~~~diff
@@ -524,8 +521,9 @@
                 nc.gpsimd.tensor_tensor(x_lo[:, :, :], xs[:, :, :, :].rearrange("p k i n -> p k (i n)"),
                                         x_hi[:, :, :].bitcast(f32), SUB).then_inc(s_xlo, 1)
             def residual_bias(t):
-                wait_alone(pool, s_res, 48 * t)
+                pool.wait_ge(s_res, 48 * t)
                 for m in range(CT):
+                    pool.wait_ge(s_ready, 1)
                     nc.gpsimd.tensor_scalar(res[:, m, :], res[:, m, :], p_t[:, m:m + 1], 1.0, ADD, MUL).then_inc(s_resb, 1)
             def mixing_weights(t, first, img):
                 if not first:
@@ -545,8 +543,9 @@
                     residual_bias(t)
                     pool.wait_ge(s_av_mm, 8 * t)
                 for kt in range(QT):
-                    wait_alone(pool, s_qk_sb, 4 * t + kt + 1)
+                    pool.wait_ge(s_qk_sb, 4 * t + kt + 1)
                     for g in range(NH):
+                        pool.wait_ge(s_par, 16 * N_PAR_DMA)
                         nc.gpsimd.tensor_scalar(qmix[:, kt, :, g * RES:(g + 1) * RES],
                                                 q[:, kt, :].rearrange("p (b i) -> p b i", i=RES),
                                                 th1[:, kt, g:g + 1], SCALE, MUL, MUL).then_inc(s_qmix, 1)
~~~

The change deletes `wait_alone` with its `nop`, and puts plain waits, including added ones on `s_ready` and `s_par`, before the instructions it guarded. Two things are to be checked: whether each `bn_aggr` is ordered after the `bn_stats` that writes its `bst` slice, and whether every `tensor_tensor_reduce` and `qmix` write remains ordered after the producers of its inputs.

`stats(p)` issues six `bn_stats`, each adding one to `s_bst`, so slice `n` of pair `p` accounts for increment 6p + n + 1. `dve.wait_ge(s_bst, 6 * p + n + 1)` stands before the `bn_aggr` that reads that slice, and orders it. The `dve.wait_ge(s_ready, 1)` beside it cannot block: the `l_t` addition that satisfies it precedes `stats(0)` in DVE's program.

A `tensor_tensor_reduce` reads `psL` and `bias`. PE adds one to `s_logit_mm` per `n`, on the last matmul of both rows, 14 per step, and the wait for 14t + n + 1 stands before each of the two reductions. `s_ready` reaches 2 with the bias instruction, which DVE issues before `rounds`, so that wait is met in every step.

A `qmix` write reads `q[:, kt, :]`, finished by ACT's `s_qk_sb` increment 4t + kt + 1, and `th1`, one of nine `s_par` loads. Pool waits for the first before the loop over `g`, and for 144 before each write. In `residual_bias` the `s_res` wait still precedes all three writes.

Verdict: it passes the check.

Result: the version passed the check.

____

**THE TASK:**
Using the same words as the original, repeat the records above.

**WRITTEN ANSWER:**
~~~diff
@@ -524,8 +521,9 @@
                 nc.gpsimd.tensor_tensor(x_lo[:, :, :], xs[:, :, :, :].rearrange("p k i n -> p k (i n)"),
                                         x_hi[:, :, :].bitcast(f32), SUB).then_inc(s_xlo, 1)
             def residual_bias(t):
-                wait_alone(pool, s_res, 48 * t)
+                pool.wait_ge(s_res, 48 * t)
                 for m in range(CT):
+                    pool.wait_ge(s_ready, 1)
                     nc.gpsimd.tensor_scalar(res[:, m, :], res[:, m, :], p_t[:, m:m + 1], 1.0, ADD, MUL).then_inc(s_resb, 1)
             def mixing_weights(t, first, img):
                 if not first:
@@ -545,8 +543,9 @@
                     residual_bias(t)
                     pool.wait_ge(s_av_mm, 8 * t)
                 for kt in range(QT):
-                    wait_alone(pool, s_qk_sb, 4 * t + kt + 1)
+                    pool.wait_ge(s_qk_sb, 4 * t + kt + 1)
                     for g in range(NH):
+                        pool.wait_ge(s_par, 16 * N_PAR_DMA)
                         nc.gpsimd.tensor_scalar(qmix[:, kt, :, g * RES:(g + 1) * RES],
                                                 q[:, kt, :].rearrange("p (b i) -> p b i", i=RES),
                                                 th1[:, kt, g:g + 1], SCALE, MUL, MUL).then_inc(s_qmix, 1)
~~~

The change deletes `wait_alone` with its `nop`, and puts plain waits, including added ones on `s_ready` and `s_par`, before the instructions it guarded. Two things are to be checked: whether each `bn_aggr` is ordered after the `bn_stats` that writes its `bst` slice, and whether every `tensor_tensor_reduce` and `qmix` write remains ordered after the producers of its inputs.

`stats(p)` issues six `bn_stats`, each adding one to `s_bst`, so slice `n` of pair `p` accounts for increment 6p + n + 1. `dve.wait_ge(s_bst, 6 * p + n + 1)` stands before the `bn_aggr` that reads that slice, and orders it. The `dve.wait_ge(s_ready, 1)` beside it cannot block: the `l_t` addition that satisfies it precedes `stats(0)` in DVE's program.

A `tensor_tensor_reduce` reads `psL` and `bias`. PE adds one to `s_logit_mm` per `n`, on the last matmul of both rows, 14 per step, and the wait for 14t + n + 1 stands before each of the two reductions. `s_ready` reaches 2 with the bias instruction, which DVE issues before `rounds`, so that wait is met in every step.

A `qmix` write reads `q[:, kt, :]`, finished by ACT's `s_qk_sb` increment 4t + kt + 1, and `th1`, one of nine `s_par` loads. Pool waits for the first before the loop over `g`, and for 144 before each write. In `residual_bias` the `s_res` wait still precedes all three writes.

Verdict: it passes the check.

Result: the version passed the check.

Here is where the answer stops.